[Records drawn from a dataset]
□ □ □ □

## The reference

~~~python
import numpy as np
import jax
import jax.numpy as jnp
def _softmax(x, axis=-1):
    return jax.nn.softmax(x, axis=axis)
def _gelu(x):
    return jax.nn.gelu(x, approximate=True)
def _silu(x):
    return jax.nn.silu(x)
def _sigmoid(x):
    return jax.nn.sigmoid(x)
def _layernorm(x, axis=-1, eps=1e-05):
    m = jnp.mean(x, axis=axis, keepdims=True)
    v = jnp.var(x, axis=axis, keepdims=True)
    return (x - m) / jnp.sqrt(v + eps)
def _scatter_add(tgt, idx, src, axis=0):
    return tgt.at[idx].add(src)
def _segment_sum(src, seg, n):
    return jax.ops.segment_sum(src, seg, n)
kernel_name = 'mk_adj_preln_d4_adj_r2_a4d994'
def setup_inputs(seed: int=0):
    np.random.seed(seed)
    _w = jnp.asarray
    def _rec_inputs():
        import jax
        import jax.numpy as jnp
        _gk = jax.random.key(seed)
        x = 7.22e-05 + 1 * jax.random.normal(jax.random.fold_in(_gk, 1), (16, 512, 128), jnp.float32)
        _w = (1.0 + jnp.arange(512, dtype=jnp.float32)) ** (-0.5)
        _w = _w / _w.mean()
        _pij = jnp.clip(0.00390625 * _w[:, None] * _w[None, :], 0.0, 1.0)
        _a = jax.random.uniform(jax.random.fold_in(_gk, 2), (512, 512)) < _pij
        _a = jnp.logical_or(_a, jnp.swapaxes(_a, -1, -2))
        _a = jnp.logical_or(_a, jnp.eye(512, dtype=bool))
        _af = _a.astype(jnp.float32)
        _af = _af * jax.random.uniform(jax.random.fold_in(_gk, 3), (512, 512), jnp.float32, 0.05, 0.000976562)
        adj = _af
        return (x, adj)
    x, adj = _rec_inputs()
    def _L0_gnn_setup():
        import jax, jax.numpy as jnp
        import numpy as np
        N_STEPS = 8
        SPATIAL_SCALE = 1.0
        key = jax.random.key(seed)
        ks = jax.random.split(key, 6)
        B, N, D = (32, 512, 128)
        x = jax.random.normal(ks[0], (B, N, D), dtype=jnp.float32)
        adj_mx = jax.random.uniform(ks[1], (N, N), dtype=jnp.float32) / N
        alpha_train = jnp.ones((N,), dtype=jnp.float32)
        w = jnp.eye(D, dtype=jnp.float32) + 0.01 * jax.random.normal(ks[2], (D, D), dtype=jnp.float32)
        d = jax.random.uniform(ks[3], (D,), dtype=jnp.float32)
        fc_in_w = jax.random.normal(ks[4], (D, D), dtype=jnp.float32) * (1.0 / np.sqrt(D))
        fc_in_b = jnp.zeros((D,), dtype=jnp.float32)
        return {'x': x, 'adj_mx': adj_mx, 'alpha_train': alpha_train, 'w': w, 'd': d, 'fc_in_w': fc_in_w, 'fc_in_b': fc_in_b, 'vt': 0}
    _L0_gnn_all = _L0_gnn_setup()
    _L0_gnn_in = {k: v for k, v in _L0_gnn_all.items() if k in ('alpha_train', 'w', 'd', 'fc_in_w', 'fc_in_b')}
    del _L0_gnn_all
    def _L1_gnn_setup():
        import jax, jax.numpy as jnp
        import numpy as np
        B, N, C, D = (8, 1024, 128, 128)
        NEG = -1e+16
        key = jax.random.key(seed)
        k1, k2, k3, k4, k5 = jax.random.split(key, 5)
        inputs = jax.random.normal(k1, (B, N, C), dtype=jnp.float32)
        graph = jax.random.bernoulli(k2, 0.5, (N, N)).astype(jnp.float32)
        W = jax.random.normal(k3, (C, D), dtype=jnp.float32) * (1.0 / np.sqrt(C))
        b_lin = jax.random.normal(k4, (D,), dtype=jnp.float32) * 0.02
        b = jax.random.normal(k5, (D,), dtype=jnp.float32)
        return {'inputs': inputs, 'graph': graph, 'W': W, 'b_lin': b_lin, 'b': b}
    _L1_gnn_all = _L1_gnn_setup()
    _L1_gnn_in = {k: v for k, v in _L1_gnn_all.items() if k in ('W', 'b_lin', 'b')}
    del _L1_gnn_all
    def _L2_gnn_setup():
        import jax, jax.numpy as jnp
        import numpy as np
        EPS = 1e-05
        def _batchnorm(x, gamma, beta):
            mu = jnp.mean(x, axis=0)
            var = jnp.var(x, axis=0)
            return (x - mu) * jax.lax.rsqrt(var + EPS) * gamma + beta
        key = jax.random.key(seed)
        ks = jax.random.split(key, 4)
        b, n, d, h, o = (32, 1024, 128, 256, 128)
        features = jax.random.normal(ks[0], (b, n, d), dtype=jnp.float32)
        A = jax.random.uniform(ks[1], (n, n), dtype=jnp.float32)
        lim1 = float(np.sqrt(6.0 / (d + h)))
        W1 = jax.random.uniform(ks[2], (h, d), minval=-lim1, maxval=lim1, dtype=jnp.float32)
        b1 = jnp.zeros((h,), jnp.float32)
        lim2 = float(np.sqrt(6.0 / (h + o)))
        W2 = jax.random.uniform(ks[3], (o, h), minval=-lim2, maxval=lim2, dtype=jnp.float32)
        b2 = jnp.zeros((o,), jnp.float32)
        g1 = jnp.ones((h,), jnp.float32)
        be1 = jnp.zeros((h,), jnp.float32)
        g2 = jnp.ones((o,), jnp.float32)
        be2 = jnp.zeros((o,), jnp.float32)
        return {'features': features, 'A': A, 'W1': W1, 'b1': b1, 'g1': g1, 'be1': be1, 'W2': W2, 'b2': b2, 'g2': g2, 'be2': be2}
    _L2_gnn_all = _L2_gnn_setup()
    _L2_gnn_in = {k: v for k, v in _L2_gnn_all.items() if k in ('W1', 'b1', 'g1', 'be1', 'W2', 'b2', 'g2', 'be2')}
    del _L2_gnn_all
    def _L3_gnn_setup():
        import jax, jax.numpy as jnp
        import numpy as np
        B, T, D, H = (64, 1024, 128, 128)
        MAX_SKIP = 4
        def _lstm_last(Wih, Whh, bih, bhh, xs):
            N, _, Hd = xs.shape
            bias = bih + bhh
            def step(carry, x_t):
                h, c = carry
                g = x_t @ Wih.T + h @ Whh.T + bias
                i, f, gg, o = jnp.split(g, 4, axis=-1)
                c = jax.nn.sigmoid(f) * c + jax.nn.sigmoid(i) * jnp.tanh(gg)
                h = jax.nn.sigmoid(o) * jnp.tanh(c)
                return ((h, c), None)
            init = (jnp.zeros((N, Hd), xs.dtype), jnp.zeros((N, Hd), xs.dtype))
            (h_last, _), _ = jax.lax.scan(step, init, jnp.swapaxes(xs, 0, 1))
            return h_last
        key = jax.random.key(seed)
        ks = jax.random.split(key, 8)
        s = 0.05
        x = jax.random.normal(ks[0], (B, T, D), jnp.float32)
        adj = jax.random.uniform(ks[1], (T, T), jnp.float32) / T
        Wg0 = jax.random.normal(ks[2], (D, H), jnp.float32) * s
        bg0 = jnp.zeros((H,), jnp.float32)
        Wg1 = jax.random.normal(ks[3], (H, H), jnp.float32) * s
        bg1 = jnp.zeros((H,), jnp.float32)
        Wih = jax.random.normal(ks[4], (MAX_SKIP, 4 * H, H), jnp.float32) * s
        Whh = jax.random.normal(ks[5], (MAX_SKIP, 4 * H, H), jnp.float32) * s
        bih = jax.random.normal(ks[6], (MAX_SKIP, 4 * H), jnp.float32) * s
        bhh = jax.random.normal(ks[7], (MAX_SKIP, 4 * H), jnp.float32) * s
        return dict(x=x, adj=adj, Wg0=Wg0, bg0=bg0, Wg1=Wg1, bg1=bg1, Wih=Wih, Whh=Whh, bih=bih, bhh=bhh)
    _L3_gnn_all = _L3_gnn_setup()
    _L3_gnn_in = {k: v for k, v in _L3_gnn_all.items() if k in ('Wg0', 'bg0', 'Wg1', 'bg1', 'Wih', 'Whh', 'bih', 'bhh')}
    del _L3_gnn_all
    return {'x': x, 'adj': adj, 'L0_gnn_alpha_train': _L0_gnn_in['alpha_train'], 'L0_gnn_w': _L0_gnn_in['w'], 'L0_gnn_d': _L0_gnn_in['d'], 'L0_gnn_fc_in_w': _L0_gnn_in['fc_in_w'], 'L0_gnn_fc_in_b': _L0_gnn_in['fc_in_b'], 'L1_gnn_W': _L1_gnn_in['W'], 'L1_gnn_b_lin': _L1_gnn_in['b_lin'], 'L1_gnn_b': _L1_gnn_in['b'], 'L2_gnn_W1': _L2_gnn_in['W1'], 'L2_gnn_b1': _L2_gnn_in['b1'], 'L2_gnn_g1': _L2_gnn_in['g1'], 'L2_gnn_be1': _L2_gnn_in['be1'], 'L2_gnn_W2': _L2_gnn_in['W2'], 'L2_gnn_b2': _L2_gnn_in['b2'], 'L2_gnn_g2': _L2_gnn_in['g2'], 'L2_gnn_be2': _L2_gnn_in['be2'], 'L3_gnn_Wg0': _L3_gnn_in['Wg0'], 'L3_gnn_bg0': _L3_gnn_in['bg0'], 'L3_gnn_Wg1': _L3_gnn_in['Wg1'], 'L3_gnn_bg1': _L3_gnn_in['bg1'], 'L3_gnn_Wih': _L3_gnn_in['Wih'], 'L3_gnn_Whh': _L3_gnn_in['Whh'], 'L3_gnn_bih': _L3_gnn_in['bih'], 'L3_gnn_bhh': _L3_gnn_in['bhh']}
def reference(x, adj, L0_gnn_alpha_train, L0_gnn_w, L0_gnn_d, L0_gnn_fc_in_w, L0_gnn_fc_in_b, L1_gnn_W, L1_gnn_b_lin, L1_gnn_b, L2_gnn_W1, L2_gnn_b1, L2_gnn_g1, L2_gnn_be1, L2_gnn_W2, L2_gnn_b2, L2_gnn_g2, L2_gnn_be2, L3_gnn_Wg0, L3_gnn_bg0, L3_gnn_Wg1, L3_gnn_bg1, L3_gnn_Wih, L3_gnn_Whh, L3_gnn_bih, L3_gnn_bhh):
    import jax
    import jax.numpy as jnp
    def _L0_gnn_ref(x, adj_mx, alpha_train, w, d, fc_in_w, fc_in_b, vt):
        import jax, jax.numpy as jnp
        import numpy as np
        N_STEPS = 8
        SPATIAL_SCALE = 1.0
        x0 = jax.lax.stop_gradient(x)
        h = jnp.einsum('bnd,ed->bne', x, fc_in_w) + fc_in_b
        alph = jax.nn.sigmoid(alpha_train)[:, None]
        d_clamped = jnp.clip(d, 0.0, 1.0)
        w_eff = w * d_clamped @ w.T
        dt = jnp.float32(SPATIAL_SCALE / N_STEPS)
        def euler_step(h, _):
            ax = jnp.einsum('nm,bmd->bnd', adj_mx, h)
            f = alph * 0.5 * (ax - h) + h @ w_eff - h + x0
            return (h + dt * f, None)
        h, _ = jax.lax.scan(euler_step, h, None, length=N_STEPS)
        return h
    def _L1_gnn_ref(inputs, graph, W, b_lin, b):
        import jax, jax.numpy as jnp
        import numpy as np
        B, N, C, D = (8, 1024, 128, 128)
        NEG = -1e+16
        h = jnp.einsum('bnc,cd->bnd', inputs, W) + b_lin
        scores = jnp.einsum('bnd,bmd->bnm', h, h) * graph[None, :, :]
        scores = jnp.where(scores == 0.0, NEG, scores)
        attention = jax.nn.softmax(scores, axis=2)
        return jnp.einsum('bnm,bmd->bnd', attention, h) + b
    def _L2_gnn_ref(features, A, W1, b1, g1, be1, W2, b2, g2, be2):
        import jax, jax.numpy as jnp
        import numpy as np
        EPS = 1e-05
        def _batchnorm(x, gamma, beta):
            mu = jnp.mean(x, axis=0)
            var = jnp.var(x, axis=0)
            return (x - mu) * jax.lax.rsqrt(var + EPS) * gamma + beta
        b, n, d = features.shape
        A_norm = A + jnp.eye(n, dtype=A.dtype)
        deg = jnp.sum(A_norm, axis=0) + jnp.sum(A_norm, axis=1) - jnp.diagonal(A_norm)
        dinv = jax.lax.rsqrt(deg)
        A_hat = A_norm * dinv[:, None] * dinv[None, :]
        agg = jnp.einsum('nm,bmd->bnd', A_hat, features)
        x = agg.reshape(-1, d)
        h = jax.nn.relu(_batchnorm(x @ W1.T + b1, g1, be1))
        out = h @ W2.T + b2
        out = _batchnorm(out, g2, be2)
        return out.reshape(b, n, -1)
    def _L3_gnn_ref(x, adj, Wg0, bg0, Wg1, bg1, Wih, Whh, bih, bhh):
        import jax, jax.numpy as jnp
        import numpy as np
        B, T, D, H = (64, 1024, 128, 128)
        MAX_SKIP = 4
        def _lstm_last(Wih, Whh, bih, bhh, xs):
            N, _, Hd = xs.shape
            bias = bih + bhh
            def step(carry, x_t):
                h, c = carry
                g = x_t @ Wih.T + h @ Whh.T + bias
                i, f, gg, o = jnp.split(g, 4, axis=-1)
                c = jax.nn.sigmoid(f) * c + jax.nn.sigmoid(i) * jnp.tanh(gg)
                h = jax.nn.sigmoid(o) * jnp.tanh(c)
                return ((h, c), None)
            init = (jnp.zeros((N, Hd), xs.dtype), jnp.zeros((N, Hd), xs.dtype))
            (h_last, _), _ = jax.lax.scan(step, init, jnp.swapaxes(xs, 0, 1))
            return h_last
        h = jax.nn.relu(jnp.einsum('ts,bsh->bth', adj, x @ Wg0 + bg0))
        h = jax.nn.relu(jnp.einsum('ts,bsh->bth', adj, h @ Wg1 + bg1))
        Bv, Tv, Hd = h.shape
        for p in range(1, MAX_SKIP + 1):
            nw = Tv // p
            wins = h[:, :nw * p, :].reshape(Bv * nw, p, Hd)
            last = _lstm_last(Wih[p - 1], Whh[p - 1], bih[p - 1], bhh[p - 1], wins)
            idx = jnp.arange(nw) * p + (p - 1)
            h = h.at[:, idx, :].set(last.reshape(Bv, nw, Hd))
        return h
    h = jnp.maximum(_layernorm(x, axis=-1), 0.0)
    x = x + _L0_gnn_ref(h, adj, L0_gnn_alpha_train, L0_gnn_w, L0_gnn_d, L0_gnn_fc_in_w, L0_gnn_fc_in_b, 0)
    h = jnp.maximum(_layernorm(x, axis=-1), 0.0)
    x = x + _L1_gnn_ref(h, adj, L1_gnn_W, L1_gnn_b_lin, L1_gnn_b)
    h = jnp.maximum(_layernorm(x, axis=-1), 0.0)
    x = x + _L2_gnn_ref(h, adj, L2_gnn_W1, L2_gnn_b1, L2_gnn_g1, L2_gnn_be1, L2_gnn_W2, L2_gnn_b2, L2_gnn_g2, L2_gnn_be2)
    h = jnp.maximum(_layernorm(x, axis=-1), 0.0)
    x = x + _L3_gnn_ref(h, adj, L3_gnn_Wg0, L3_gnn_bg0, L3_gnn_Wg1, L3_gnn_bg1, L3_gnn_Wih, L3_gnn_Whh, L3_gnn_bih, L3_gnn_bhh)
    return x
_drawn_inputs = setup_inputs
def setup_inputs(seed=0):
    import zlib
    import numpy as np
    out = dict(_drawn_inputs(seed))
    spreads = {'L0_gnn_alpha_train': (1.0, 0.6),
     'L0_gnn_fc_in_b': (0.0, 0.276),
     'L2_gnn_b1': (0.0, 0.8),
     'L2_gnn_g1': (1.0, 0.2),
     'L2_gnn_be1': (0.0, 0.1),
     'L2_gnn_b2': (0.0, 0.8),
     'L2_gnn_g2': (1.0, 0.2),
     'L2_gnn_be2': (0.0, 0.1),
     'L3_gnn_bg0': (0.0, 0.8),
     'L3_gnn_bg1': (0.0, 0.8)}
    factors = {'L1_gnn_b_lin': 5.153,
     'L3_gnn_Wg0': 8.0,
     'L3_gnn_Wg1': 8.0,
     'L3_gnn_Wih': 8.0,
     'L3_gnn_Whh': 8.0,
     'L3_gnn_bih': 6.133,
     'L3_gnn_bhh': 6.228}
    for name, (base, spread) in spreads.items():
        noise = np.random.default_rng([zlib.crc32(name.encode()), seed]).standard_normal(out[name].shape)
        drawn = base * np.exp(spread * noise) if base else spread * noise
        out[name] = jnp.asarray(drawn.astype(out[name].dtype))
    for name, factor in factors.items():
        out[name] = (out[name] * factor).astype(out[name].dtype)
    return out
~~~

□ □ □ □

## Assigned task
Give back the records word for word. Start at the first line, end at the line containing "m = jnp.mean(x, axis=axis, keepdims=True)", and include both.

## Result for this exercise
## The reference

~~~python
import numpy as np
import jax
import jax.numpy as jnp
def _softmax(x, axis=-1):
    return jax.nn.softmax(x, axis=axis)
def _gelu(x):
    return jax.nn.gelu(x, approximate=True)
def _silu(x):
    return jax.nn.silu(x)
def _sigmoid(x):
    return jax.nn.sigmoid(x)
def _layernorm(x, axis=-1, eps=1e-05):
    m = jnp.mean(x, axis=axis, keepdims=True)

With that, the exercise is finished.